ABOUT THIS EXERCISE: Read the listing and extract each line that includes the word "Fori".

=== Section Start ===

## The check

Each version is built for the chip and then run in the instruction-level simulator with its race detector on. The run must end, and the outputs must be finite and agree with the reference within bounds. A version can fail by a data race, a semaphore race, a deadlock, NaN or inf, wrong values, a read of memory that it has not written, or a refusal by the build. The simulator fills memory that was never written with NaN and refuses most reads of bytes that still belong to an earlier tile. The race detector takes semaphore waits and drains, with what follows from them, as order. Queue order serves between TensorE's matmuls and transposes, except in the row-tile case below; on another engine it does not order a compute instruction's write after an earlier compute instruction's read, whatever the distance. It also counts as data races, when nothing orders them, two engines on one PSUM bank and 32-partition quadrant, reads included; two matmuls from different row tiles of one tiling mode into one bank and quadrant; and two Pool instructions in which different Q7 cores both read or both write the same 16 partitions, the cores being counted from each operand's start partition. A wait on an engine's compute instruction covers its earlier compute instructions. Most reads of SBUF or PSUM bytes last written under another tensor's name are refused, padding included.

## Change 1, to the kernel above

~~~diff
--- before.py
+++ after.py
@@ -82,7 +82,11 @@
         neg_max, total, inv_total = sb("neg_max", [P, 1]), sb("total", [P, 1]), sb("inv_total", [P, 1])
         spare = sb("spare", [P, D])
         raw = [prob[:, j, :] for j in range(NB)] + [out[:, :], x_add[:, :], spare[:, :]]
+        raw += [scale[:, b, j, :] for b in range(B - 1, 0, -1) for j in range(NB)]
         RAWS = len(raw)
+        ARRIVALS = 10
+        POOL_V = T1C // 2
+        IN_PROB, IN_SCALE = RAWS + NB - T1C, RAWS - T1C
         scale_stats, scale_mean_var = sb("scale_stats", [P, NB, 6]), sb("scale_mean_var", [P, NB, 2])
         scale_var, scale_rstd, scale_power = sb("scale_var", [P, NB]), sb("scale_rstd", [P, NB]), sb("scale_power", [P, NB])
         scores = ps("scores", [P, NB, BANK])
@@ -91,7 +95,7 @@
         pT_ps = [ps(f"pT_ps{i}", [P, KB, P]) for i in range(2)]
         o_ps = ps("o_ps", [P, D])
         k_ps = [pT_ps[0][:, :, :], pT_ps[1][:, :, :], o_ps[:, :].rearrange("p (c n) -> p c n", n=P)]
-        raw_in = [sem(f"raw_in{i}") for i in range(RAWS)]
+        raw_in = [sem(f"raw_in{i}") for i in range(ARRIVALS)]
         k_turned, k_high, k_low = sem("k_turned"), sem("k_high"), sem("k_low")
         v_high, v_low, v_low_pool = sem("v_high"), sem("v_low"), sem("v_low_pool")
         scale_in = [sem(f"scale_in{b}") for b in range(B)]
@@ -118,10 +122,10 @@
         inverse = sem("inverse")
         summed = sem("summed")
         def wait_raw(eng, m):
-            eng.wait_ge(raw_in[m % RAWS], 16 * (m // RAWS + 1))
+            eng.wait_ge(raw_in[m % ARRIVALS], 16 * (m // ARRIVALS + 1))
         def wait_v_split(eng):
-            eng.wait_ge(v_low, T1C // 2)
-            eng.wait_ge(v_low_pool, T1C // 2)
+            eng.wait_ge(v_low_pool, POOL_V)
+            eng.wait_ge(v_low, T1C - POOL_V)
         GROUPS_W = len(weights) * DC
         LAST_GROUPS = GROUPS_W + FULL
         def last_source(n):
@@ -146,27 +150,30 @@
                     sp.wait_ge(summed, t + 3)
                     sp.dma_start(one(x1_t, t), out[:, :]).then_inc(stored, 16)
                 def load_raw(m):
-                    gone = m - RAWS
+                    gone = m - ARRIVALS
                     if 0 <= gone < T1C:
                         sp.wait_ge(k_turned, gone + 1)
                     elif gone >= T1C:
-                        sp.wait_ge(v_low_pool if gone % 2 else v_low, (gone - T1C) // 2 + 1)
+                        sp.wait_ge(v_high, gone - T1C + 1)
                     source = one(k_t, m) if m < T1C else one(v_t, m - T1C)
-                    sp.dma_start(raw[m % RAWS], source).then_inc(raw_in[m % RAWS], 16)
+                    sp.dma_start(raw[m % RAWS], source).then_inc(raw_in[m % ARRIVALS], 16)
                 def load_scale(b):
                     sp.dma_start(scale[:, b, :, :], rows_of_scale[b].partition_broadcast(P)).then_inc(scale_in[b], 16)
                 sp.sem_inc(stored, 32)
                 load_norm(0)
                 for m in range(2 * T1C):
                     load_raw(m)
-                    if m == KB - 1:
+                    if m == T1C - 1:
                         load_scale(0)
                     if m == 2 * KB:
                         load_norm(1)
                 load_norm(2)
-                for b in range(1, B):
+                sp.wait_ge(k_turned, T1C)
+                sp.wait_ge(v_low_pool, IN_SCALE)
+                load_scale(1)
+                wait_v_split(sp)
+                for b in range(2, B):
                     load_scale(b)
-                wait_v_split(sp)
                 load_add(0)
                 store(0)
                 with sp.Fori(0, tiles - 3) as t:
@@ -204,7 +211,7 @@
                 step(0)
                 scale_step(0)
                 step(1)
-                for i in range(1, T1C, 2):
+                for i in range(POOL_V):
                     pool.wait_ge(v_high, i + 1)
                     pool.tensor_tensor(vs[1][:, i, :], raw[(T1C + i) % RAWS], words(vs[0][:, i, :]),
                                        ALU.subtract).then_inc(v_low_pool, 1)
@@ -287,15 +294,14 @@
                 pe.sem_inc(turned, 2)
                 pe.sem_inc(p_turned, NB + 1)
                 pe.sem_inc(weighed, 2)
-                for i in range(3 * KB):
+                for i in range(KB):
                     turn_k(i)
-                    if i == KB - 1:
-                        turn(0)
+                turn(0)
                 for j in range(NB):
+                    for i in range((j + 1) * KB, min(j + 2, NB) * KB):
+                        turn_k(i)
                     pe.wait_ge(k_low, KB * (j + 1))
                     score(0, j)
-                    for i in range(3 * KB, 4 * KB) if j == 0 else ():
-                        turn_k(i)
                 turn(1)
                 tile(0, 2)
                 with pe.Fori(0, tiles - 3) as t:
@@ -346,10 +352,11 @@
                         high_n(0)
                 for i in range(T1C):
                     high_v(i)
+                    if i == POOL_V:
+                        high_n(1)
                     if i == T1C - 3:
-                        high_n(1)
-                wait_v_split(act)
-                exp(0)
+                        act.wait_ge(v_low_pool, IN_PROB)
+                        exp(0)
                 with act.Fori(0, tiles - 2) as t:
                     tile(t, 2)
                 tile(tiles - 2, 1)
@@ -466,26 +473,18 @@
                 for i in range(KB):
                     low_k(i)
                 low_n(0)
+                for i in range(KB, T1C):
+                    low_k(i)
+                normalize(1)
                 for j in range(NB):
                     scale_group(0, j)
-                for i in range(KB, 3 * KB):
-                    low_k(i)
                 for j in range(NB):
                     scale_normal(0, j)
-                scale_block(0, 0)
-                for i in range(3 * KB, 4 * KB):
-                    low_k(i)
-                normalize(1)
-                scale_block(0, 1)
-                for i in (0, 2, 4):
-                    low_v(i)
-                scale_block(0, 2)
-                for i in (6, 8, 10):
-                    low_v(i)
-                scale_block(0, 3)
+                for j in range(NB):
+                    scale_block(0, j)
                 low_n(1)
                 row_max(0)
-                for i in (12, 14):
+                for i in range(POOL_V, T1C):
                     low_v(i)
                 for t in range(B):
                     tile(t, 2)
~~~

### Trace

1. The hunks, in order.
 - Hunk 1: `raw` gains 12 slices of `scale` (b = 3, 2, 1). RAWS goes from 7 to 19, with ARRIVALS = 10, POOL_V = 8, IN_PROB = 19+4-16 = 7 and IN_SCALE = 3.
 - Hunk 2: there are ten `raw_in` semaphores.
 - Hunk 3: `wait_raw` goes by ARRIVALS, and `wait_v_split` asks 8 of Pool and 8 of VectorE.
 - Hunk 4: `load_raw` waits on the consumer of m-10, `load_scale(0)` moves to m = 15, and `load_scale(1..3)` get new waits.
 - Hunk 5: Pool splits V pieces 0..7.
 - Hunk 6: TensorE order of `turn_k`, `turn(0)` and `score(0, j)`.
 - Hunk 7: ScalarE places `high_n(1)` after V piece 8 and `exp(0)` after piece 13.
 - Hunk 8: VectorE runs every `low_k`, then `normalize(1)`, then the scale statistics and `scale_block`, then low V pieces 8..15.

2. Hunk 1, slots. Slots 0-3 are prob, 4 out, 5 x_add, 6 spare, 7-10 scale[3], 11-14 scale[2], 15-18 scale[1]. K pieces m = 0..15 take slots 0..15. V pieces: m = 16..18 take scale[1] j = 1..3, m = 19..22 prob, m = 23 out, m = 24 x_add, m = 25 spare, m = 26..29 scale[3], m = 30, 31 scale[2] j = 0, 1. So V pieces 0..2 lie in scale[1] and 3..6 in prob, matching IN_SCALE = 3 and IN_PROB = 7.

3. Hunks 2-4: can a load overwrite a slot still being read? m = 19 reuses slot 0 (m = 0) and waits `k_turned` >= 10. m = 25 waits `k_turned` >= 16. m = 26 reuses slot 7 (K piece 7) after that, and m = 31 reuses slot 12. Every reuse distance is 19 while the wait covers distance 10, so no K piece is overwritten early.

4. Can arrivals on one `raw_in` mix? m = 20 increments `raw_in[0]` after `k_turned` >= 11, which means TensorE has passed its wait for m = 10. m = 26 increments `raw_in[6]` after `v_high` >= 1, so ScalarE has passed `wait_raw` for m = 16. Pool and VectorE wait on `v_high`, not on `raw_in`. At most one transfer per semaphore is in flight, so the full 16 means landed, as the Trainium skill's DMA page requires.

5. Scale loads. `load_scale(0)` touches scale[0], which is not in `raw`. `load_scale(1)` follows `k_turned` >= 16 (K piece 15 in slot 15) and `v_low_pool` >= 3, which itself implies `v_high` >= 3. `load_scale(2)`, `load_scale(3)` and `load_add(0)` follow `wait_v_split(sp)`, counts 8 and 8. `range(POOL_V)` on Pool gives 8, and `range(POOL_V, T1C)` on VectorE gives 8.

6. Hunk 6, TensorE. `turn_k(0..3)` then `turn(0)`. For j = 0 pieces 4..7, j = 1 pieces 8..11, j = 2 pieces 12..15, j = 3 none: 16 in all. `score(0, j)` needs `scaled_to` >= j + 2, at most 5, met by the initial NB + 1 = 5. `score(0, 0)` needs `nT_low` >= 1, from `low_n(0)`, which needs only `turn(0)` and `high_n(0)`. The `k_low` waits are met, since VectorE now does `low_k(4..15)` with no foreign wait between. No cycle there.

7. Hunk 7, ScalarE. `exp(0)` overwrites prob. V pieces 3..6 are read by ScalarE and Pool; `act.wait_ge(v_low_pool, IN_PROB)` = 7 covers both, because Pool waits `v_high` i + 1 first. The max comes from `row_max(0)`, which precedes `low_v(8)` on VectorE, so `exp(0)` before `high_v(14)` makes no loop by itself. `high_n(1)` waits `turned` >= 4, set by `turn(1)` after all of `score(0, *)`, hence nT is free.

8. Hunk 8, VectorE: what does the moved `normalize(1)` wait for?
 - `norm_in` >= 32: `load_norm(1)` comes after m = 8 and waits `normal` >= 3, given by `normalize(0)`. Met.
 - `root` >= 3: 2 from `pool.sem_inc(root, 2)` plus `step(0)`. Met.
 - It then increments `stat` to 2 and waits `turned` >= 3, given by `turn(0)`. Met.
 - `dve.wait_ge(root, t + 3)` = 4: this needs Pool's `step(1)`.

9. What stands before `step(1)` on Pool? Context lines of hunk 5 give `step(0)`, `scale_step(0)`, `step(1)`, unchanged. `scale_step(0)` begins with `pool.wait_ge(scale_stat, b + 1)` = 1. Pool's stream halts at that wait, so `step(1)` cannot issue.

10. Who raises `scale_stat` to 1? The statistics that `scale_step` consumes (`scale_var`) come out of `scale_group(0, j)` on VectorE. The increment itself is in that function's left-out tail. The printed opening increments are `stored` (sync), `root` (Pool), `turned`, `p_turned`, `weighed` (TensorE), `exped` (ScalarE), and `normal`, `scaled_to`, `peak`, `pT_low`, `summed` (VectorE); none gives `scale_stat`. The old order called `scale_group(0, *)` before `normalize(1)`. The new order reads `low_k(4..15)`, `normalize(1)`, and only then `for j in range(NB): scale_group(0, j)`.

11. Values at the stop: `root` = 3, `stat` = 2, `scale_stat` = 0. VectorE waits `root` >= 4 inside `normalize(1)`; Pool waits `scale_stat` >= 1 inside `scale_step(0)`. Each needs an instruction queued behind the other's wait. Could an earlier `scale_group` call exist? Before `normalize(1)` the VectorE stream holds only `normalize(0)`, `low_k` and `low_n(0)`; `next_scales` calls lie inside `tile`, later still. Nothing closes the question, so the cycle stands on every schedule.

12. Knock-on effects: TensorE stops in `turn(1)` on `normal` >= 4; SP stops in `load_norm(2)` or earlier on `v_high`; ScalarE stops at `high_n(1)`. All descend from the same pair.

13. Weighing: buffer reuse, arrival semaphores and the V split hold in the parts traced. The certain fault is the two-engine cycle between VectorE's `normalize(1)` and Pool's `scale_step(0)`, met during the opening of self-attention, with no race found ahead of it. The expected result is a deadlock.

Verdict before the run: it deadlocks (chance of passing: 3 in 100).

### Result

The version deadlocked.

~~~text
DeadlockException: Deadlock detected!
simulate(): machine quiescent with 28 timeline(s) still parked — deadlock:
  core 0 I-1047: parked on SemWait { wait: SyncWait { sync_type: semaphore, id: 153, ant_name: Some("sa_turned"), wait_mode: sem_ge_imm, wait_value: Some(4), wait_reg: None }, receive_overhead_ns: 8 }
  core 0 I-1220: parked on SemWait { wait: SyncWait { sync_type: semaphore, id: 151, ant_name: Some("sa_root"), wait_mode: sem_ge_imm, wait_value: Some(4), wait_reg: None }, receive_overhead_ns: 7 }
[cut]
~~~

=== Section End ===

SOLUTION TO THE PROBLEM:
                 with sp.Fori(0, tiles - 3) as t:
                 with pe.Fori(0, tiles - 3) as t:
                 with act.Fori(0, tiles - 2) as t:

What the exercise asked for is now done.